Give back the lines of the records exactly, starting at the first and ending at the one with "q in range(2)]".

_Supplied data:_
■ ■ ■ ■ ■ ■ ■

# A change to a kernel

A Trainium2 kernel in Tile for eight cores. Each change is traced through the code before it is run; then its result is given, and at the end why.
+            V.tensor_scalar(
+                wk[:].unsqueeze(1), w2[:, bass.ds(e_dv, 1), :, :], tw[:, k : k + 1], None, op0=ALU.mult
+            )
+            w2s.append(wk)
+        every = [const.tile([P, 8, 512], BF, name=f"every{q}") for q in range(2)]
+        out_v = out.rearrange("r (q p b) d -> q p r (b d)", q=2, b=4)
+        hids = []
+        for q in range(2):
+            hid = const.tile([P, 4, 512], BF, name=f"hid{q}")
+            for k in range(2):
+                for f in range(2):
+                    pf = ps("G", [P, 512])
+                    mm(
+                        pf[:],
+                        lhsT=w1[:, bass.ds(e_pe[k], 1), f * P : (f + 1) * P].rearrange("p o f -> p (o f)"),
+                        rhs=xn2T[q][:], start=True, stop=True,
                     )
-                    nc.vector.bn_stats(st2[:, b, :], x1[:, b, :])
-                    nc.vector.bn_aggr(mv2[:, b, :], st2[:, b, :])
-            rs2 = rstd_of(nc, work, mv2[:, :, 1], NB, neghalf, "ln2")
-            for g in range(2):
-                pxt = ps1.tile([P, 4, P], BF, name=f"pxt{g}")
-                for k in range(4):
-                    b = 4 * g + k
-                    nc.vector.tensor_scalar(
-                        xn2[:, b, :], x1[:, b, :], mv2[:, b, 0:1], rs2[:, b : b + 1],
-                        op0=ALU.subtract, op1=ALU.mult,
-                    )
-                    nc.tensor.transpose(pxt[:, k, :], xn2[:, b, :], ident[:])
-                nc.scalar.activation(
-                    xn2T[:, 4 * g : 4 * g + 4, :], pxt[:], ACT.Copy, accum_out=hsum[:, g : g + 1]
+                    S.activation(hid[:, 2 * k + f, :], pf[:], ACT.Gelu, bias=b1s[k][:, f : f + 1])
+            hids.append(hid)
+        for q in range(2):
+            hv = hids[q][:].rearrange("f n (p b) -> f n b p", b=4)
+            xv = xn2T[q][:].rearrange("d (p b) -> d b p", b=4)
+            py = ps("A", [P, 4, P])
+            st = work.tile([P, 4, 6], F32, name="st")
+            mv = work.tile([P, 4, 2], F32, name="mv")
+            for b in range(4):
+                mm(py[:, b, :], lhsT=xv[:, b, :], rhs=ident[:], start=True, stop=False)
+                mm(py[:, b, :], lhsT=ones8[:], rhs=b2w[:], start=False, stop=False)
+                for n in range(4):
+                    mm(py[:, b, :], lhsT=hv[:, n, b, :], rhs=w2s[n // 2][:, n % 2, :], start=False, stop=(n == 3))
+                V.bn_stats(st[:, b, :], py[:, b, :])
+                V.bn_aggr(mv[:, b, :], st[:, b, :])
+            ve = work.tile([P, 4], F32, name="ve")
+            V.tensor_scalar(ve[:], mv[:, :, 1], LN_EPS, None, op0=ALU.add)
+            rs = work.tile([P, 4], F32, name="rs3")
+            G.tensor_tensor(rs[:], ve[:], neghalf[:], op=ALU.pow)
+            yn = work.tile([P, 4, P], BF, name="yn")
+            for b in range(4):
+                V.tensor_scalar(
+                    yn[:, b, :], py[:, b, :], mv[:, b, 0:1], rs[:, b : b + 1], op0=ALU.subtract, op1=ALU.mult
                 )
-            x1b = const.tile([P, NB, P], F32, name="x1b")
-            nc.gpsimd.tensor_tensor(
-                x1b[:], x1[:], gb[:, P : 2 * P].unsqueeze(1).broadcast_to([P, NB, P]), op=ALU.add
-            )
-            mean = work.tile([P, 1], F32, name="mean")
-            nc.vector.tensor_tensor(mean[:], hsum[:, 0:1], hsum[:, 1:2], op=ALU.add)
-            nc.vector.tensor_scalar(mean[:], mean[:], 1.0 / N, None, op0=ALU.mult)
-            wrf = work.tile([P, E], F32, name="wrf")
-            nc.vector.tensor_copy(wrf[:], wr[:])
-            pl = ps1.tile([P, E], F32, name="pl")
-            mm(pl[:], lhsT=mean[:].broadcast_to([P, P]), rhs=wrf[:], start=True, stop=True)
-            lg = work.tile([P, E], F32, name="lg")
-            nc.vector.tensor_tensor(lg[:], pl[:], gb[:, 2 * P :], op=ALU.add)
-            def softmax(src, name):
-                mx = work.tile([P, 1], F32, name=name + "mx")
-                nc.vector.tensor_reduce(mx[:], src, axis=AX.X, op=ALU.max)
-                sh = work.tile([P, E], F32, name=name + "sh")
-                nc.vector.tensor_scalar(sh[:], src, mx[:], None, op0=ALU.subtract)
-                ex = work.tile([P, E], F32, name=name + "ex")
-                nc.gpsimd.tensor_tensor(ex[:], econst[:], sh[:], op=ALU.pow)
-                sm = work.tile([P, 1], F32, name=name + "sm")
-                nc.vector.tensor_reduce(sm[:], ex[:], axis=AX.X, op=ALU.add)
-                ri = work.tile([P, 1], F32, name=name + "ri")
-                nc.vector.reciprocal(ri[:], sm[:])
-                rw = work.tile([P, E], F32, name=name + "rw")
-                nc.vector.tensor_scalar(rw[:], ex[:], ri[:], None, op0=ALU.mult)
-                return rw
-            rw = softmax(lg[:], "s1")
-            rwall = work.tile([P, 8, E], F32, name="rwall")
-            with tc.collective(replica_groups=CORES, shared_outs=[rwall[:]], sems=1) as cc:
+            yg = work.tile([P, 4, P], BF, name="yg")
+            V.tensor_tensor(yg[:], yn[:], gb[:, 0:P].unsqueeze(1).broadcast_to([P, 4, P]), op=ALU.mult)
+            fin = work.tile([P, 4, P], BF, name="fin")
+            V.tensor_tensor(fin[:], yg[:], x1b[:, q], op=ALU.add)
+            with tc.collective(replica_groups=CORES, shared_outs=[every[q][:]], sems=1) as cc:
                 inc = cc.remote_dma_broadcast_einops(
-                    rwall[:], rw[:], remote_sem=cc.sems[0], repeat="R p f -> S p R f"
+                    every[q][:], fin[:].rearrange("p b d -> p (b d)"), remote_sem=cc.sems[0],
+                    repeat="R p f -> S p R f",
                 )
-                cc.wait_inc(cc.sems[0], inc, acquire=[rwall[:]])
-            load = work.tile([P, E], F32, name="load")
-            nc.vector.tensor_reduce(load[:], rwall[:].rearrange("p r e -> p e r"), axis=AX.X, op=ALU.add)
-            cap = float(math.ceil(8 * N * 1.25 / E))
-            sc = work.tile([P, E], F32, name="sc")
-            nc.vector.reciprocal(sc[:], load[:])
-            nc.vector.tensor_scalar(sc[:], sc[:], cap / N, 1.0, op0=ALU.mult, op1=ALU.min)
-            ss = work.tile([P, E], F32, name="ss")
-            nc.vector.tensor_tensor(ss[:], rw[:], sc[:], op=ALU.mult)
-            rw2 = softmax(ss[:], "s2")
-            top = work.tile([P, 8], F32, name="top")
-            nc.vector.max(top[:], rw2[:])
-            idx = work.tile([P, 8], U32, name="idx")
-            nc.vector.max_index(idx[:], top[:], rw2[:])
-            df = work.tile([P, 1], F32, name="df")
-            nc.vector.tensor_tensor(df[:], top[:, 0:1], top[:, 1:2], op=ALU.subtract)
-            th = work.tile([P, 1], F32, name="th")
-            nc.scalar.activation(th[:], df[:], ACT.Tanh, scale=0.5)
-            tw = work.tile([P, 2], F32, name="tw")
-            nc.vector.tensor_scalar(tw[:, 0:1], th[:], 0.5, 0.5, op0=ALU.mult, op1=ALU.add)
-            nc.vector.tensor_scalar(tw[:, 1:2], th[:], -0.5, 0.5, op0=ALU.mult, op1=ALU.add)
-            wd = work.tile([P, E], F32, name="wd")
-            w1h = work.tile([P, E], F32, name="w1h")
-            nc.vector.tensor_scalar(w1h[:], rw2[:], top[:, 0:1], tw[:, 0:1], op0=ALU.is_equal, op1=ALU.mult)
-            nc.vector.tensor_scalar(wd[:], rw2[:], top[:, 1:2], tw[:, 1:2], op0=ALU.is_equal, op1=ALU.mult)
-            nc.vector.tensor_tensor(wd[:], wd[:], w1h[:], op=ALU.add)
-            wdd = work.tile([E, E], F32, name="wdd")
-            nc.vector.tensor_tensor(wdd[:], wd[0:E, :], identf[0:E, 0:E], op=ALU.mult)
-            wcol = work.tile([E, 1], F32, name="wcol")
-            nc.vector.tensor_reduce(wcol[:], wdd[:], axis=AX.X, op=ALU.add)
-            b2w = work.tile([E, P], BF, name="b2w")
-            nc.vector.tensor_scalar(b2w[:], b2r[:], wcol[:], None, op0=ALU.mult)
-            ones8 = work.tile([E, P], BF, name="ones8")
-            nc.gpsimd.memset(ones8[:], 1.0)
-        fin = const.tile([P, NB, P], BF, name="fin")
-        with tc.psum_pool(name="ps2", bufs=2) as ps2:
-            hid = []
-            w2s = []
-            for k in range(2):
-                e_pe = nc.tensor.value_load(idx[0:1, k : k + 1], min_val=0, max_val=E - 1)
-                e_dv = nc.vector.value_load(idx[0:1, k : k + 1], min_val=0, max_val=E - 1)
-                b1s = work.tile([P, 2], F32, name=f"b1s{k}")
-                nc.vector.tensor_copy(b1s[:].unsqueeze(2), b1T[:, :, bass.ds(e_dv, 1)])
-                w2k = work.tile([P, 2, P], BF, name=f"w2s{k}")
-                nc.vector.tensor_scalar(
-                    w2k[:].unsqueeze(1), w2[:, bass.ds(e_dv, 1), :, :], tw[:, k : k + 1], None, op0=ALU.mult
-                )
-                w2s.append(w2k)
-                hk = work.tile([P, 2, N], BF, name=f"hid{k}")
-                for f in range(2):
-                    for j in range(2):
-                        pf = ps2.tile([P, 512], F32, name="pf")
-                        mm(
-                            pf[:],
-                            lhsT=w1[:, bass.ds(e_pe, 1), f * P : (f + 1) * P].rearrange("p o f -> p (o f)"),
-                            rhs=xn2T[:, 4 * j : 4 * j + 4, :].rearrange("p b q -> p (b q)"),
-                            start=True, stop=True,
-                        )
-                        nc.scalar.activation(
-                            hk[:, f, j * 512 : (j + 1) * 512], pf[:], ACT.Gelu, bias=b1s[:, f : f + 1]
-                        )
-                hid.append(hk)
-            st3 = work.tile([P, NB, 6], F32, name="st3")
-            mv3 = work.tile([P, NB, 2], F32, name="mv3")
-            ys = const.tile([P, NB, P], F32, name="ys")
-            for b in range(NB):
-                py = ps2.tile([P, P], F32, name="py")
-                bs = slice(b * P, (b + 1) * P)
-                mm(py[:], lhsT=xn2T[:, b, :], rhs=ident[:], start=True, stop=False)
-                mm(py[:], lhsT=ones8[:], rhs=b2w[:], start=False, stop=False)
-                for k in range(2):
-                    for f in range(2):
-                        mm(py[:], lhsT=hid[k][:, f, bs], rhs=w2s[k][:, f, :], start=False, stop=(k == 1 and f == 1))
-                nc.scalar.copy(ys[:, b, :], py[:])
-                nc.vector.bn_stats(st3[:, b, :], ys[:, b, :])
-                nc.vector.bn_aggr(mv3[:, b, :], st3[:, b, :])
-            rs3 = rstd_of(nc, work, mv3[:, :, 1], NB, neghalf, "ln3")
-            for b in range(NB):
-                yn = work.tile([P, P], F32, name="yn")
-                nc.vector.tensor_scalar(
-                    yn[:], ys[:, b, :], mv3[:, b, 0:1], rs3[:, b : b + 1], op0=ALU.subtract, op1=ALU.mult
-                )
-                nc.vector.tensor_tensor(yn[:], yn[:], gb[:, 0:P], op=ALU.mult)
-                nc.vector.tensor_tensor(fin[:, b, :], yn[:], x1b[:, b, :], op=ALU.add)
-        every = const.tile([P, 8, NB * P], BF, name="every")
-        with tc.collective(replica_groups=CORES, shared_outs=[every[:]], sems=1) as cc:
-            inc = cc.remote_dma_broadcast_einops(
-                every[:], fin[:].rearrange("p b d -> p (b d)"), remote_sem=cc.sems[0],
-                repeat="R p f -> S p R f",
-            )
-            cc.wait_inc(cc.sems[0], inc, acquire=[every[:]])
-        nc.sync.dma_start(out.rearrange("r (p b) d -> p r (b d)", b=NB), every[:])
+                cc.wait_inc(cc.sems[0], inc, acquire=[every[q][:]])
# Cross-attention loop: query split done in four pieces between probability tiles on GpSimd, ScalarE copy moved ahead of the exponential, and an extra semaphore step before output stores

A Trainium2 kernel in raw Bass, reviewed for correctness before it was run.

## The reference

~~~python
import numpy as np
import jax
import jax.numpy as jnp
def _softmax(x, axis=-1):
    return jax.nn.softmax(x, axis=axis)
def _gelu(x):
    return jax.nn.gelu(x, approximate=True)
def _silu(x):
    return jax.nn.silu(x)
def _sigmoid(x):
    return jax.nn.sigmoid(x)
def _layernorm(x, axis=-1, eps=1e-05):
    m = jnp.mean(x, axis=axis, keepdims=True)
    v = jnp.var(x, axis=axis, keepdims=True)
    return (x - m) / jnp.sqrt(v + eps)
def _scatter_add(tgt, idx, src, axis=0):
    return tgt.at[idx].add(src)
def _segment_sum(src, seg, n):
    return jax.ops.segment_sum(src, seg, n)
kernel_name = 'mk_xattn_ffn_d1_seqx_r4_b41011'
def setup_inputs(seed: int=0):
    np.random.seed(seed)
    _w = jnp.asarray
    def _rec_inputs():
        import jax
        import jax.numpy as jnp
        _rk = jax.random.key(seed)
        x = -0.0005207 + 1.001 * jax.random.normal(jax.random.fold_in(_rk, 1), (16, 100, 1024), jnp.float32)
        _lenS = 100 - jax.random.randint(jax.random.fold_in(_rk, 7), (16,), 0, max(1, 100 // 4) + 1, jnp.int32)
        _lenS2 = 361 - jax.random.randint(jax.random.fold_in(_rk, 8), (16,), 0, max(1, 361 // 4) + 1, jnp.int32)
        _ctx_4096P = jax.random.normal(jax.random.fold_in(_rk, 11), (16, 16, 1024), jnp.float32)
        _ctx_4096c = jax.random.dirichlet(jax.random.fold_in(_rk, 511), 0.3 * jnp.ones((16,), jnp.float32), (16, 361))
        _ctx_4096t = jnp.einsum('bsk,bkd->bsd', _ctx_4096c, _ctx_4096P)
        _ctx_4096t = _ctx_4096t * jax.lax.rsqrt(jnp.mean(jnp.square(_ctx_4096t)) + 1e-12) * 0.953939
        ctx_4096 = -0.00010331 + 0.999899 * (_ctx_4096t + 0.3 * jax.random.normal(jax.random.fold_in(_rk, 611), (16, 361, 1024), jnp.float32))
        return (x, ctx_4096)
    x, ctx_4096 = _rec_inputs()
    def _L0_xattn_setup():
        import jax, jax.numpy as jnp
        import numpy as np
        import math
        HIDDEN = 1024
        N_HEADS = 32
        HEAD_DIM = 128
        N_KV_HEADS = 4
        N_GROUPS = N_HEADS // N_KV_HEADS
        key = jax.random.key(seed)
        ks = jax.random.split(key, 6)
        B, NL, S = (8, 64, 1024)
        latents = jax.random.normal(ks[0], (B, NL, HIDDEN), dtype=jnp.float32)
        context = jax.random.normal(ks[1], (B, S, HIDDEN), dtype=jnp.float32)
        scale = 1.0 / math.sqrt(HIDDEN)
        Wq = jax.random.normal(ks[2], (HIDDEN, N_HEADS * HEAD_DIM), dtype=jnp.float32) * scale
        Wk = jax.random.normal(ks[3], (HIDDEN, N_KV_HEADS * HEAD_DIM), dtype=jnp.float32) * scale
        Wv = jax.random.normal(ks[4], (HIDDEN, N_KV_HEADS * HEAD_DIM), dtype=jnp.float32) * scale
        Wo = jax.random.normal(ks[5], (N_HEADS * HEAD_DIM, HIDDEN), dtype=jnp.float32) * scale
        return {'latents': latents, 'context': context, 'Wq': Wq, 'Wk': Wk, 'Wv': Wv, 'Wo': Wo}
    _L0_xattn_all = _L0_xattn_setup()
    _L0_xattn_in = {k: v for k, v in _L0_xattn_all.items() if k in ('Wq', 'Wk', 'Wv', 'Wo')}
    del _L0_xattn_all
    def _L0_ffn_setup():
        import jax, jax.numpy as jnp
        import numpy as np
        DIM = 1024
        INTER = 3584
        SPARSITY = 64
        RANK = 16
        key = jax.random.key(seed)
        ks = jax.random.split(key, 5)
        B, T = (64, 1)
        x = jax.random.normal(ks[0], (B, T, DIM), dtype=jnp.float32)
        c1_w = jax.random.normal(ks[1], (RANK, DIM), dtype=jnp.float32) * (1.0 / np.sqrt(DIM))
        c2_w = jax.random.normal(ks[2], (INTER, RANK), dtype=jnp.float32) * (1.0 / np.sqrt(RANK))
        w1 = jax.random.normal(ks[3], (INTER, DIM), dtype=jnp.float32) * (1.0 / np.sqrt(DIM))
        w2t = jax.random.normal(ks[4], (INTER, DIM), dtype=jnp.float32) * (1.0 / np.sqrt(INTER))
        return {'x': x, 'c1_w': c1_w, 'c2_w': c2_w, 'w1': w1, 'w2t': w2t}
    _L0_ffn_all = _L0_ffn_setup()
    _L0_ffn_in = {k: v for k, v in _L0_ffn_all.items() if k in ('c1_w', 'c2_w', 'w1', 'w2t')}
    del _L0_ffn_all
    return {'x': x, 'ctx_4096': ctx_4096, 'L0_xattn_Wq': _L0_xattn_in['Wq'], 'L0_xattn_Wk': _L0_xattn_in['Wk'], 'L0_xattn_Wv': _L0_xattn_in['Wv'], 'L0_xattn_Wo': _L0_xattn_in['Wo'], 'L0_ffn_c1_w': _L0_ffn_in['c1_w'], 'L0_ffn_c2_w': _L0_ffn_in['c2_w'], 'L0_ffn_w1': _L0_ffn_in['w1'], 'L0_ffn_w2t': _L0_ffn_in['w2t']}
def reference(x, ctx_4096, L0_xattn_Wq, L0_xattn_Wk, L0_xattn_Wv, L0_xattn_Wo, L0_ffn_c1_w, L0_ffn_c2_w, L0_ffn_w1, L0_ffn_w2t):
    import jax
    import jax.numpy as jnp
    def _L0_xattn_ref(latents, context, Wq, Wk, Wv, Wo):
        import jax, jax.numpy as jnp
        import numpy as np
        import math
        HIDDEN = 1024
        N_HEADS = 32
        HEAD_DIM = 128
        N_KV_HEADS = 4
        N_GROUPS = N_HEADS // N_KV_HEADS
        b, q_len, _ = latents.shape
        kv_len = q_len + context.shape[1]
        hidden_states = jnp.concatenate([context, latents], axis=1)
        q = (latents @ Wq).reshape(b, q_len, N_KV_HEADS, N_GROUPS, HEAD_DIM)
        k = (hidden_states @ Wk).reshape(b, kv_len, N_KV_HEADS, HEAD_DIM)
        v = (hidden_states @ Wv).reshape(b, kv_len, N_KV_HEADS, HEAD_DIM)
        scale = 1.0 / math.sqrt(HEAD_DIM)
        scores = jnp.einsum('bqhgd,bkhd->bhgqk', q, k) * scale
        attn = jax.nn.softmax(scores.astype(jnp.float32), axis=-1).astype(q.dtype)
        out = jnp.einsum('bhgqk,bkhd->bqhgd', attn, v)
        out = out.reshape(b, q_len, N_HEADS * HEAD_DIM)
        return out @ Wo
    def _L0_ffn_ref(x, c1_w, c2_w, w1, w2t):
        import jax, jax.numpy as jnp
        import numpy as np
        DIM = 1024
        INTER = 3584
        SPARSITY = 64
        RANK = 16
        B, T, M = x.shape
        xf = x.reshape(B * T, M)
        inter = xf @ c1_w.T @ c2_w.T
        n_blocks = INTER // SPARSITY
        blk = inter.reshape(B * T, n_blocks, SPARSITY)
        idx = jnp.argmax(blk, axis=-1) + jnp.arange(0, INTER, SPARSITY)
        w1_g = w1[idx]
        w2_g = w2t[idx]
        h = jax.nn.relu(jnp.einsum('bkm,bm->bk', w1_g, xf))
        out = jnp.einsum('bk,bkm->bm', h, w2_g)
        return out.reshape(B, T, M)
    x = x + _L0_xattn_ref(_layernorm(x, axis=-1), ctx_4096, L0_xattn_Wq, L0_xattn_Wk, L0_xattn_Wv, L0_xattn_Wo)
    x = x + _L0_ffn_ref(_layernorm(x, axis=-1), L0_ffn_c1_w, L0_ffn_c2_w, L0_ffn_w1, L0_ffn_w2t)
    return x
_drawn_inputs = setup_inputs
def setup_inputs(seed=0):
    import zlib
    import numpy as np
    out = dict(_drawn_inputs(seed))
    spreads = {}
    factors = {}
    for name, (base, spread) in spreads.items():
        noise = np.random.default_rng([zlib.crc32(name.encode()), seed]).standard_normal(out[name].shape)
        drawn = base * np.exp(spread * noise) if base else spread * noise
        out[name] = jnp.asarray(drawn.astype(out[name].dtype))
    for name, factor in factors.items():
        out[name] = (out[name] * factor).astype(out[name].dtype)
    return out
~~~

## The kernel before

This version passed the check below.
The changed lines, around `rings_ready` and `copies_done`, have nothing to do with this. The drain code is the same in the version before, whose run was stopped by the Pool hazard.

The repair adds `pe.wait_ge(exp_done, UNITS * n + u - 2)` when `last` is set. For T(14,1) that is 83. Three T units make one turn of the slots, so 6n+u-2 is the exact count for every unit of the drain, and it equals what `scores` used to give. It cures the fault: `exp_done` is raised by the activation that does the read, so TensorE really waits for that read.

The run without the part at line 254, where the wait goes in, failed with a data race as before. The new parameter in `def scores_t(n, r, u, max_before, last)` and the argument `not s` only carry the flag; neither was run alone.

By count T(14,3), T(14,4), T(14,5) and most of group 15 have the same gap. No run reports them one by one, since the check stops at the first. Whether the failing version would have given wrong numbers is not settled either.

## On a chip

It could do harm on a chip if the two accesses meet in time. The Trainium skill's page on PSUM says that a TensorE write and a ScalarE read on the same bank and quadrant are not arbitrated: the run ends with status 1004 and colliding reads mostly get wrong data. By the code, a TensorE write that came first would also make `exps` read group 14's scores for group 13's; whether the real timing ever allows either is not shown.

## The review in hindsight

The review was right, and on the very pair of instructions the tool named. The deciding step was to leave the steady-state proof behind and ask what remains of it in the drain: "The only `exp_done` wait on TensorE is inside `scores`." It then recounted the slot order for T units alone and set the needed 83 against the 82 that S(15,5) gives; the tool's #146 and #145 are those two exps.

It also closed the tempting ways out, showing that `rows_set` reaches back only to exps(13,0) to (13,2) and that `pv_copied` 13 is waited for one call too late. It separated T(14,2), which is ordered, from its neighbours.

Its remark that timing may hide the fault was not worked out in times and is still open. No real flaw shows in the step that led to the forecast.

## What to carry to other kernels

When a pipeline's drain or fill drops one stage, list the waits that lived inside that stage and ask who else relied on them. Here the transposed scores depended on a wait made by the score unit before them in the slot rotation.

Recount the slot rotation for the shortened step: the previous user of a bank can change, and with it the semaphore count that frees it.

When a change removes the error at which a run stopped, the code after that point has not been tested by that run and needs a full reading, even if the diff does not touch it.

■ ■ ■ ■ ■ ■ ■

_Finished task:_
# A change to a kernel

A Trainium2 kernel in Tile for eight cores. Each change is traced through the code before it is run; then its result is given, and at the end why.
+            V.tensor_scalar(
+                wk[:].unsqueeze(1), w2[:, bass.ds(e_dv, 1), :, :], tw[:, k : k + 1], None, op0=ALU.mult
+            )
+            w2s.append(wk)
+        every = [const.tile([P, 8, 512], BF, name=f"every{q}") for q in range(2)]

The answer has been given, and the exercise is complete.